» TASK DIRECTIONS:
For each line below that includes the word "there", make a copy.
+++ DATA FOR THIS TASK
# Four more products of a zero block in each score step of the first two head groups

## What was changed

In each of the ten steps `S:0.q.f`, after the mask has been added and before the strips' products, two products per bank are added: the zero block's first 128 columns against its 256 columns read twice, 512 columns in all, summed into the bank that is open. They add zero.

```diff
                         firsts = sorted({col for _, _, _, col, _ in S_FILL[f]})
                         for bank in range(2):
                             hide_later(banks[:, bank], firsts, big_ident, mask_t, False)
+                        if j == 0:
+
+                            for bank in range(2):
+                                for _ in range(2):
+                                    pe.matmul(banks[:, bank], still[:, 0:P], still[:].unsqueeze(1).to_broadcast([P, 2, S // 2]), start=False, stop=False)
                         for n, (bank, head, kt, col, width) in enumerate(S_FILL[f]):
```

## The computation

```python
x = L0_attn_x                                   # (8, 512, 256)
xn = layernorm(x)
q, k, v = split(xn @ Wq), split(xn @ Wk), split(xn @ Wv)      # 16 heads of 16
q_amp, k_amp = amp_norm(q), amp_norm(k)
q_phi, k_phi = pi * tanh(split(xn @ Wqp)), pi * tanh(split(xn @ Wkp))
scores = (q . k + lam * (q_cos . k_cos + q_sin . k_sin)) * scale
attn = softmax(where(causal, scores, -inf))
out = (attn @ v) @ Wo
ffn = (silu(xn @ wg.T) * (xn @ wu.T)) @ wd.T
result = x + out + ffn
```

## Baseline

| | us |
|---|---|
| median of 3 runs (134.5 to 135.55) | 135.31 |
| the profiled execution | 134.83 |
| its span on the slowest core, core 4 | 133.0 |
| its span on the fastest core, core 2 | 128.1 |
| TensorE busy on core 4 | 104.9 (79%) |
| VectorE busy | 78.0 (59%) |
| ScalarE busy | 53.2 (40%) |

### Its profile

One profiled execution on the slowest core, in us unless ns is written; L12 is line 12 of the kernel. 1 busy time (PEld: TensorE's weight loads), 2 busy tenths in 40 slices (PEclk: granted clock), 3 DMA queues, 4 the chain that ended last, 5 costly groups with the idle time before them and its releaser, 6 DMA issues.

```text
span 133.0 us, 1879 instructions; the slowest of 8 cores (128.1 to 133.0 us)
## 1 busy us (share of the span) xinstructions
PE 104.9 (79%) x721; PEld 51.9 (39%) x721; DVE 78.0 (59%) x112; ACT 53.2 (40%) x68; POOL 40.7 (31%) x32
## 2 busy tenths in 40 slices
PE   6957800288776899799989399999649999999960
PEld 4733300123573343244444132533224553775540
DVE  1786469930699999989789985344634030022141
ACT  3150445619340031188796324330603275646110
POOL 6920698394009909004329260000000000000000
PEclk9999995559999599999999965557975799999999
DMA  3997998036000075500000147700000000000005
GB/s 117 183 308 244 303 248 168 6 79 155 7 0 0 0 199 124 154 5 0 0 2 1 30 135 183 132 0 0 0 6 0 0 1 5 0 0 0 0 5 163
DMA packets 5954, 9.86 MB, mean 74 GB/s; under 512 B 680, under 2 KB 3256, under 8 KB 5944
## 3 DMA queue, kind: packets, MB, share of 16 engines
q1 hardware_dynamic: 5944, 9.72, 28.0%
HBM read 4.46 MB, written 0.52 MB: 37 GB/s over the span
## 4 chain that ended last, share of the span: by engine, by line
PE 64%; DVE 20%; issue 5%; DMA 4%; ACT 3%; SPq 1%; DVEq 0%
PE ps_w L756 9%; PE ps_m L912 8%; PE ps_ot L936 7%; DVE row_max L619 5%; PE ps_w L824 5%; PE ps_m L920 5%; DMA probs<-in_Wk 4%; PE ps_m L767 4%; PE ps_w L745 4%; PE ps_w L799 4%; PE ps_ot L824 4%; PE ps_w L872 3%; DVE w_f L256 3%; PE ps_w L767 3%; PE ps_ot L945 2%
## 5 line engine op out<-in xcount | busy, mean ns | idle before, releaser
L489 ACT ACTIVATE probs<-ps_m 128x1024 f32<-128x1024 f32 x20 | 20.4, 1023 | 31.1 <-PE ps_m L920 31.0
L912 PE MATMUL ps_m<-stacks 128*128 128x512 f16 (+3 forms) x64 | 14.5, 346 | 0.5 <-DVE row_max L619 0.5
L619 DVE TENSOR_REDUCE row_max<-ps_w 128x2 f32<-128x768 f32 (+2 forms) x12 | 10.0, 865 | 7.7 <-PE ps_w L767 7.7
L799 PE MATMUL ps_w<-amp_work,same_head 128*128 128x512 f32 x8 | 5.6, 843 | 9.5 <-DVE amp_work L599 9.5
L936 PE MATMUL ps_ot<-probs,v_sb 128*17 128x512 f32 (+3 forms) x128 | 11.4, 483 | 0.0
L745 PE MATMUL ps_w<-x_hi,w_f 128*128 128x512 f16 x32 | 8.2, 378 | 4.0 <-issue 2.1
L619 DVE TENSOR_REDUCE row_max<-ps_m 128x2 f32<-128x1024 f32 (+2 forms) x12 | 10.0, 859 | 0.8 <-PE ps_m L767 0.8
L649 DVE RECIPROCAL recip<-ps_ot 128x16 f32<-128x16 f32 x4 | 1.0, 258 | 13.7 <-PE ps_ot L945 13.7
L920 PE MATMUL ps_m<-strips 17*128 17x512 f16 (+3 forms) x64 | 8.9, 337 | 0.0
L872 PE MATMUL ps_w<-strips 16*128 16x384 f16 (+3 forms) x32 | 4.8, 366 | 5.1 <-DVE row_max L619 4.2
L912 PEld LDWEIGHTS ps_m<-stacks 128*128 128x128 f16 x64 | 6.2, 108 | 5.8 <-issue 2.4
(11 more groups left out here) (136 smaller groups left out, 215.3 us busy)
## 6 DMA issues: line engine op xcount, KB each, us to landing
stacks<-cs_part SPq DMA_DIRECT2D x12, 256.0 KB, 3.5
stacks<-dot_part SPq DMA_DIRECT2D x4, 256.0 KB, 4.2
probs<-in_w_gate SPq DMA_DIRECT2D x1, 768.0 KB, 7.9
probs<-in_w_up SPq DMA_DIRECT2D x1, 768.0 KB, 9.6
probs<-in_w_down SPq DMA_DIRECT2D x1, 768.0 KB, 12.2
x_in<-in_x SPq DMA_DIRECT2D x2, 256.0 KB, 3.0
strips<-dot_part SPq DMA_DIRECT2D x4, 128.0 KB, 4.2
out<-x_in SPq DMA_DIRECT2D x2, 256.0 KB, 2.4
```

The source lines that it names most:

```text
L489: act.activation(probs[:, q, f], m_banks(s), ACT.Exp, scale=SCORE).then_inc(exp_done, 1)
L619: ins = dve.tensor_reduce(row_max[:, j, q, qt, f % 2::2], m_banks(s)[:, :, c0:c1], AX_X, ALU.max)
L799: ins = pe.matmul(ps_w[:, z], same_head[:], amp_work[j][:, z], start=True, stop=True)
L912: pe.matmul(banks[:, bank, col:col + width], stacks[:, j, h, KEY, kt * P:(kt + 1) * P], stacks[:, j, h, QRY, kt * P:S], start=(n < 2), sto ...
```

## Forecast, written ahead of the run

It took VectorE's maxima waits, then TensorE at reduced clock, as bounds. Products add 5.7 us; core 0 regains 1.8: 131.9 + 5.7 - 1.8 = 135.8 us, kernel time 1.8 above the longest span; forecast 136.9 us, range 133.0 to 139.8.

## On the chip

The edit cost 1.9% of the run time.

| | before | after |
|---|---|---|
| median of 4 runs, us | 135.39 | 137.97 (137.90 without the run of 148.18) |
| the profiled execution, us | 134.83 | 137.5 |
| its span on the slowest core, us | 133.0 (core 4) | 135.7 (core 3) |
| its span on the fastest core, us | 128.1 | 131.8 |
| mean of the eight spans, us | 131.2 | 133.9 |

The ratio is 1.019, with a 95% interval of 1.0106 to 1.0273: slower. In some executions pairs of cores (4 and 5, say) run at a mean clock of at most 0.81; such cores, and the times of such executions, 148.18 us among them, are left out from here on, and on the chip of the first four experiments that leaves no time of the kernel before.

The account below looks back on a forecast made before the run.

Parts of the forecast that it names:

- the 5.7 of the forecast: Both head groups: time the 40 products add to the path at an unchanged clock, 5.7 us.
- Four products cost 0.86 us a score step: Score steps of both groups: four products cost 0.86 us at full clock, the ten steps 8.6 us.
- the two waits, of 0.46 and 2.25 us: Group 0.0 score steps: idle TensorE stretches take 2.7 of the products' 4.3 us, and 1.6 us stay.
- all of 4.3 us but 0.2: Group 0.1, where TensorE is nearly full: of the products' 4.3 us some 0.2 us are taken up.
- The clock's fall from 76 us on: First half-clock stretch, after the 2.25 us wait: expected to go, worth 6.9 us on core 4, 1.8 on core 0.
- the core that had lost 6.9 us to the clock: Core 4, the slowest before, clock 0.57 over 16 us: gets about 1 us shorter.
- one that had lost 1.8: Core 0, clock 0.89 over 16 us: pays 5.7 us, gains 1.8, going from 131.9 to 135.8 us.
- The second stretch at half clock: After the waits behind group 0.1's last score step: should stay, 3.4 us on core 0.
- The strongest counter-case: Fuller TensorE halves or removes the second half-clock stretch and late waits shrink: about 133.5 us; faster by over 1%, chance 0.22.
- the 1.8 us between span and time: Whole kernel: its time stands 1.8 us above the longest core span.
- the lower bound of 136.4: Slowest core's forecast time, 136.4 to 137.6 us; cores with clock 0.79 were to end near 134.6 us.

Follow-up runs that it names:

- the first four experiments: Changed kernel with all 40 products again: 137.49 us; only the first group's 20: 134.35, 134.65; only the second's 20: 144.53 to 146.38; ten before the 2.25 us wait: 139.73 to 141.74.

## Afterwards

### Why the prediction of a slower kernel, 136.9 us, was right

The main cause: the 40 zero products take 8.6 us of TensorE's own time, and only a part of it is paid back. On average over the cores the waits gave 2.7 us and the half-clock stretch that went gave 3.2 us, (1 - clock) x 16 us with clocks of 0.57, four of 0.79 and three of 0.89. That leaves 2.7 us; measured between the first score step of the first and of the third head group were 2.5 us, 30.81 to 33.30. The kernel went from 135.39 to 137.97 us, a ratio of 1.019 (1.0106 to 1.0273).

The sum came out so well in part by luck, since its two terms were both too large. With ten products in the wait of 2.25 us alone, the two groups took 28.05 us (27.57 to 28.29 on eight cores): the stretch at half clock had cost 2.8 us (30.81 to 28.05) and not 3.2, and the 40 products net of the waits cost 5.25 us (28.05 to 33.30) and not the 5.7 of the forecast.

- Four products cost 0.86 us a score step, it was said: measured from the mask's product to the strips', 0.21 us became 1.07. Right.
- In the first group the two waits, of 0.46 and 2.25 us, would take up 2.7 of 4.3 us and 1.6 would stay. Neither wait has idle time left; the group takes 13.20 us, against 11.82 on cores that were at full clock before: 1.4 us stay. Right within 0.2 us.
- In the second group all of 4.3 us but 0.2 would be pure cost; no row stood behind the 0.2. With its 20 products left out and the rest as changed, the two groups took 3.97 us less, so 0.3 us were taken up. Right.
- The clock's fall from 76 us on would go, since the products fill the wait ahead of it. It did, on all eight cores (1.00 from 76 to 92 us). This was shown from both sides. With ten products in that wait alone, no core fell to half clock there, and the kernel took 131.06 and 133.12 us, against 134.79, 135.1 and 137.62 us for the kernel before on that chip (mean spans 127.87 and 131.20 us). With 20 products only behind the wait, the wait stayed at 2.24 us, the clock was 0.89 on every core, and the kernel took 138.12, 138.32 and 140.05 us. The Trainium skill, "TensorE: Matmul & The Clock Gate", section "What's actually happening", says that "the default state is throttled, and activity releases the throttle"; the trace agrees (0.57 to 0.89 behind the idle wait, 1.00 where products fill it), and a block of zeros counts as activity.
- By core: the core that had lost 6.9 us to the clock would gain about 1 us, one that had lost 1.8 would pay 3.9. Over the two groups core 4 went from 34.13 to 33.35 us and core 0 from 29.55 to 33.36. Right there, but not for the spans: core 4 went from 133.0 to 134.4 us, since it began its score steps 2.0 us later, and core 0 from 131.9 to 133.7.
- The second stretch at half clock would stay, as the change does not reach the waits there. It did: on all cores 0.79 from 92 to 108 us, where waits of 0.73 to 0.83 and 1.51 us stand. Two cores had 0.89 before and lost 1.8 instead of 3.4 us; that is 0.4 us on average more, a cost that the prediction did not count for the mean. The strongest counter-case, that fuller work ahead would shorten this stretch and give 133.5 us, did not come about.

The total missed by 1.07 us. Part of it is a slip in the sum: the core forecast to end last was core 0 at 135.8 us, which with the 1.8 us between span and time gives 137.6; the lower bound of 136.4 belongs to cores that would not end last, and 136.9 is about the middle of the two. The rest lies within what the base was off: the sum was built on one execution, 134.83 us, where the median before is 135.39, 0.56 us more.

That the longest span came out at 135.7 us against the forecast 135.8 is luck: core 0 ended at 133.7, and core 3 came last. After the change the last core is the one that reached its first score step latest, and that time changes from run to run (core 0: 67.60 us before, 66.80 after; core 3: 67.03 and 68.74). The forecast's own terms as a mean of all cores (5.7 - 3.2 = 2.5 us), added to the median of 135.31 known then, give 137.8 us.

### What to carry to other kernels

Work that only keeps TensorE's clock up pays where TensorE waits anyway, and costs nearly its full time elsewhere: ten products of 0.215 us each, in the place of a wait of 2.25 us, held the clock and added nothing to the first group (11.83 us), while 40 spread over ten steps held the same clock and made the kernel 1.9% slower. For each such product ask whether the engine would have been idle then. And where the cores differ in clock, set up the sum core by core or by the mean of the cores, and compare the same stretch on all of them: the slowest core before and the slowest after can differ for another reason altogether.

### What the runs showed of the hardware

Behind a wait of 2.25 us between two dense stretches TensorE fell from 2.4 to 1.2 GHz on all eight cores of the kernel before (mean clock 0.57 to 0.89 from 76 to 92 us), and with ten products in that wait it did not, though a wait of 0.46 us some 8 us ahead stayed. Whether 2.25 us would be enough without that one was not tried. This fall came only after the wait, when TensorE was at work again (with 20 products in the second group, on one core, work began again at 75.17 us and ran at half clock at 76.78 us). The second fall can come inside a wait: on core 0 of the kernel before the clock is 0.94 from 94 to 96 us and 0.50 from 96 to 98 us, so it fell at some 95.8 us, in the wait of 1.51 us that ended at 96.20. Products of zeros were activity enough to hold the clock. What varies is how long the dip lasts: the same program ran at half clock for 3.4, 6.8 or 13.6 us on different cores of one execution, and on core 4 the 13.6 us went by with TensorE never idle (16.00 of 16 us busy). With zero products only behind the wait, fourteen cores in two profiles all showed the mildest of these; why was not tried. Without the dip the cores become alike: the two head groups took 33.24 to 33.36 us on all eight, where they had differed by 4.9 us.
++++++
» EXERCISE ANSWER:
- The clock's fall from 76 us on would go, since the products fill the wait ahead of it. It did, on all eight cores (1.00 from 76 to 92 us). This was shown from both sides. With ten products in that wait alone, no core fell to half clock there, and the kernel took 131.06 and 133.12 us, against 134.79, 135.1 and 137.62 us for the kernel before on that chip (mean spans 127.87 and 131.20 us). With 20 products only behind the wait, the wait stayed at 2.24 us, the clock was 0.89 on every core, and the kernel took 138.12, 138.32 and 140.05 us. The Trainium skill, "TensorE: Matmul & The Clock Gate", section "What's actually happening", says that "the default state is throttled, and activity releases the throttle"; the trace agrees (0.57 to 0.89 behind the idle wait, 1.00 where products fill it), and a block of zeros counts as activity.
- By core: the core that had lost 6.9 us to the clock would gain about 1 us, one that had lost 1.8 would pay 3.9. Over the two groups core 4 went from 34.13 to 33.35 us and core 0 from 29.55 to 33.36. Right there, but not for the spans: core 4 went from 133.0 to 134.4 us, since it began its score steps 2.0 us later, and core 0 from 131.9 to 133.7.
- The second stretch at half clock would stay, as the change does not reach the waits there. It did: on all cores 0.79 from 92 to 108 us, where waits of 0.73 to 0.83 and 1.51 us stand. Two cores had 0.89 before and lost 1.8 instead of 3.4 us; that is 0.4 us on average more, a cost that the prediction did not count for the mean. The strongest counter-case, that fuller work ahead would shorten this stretch and give 133.5 us, did not come about.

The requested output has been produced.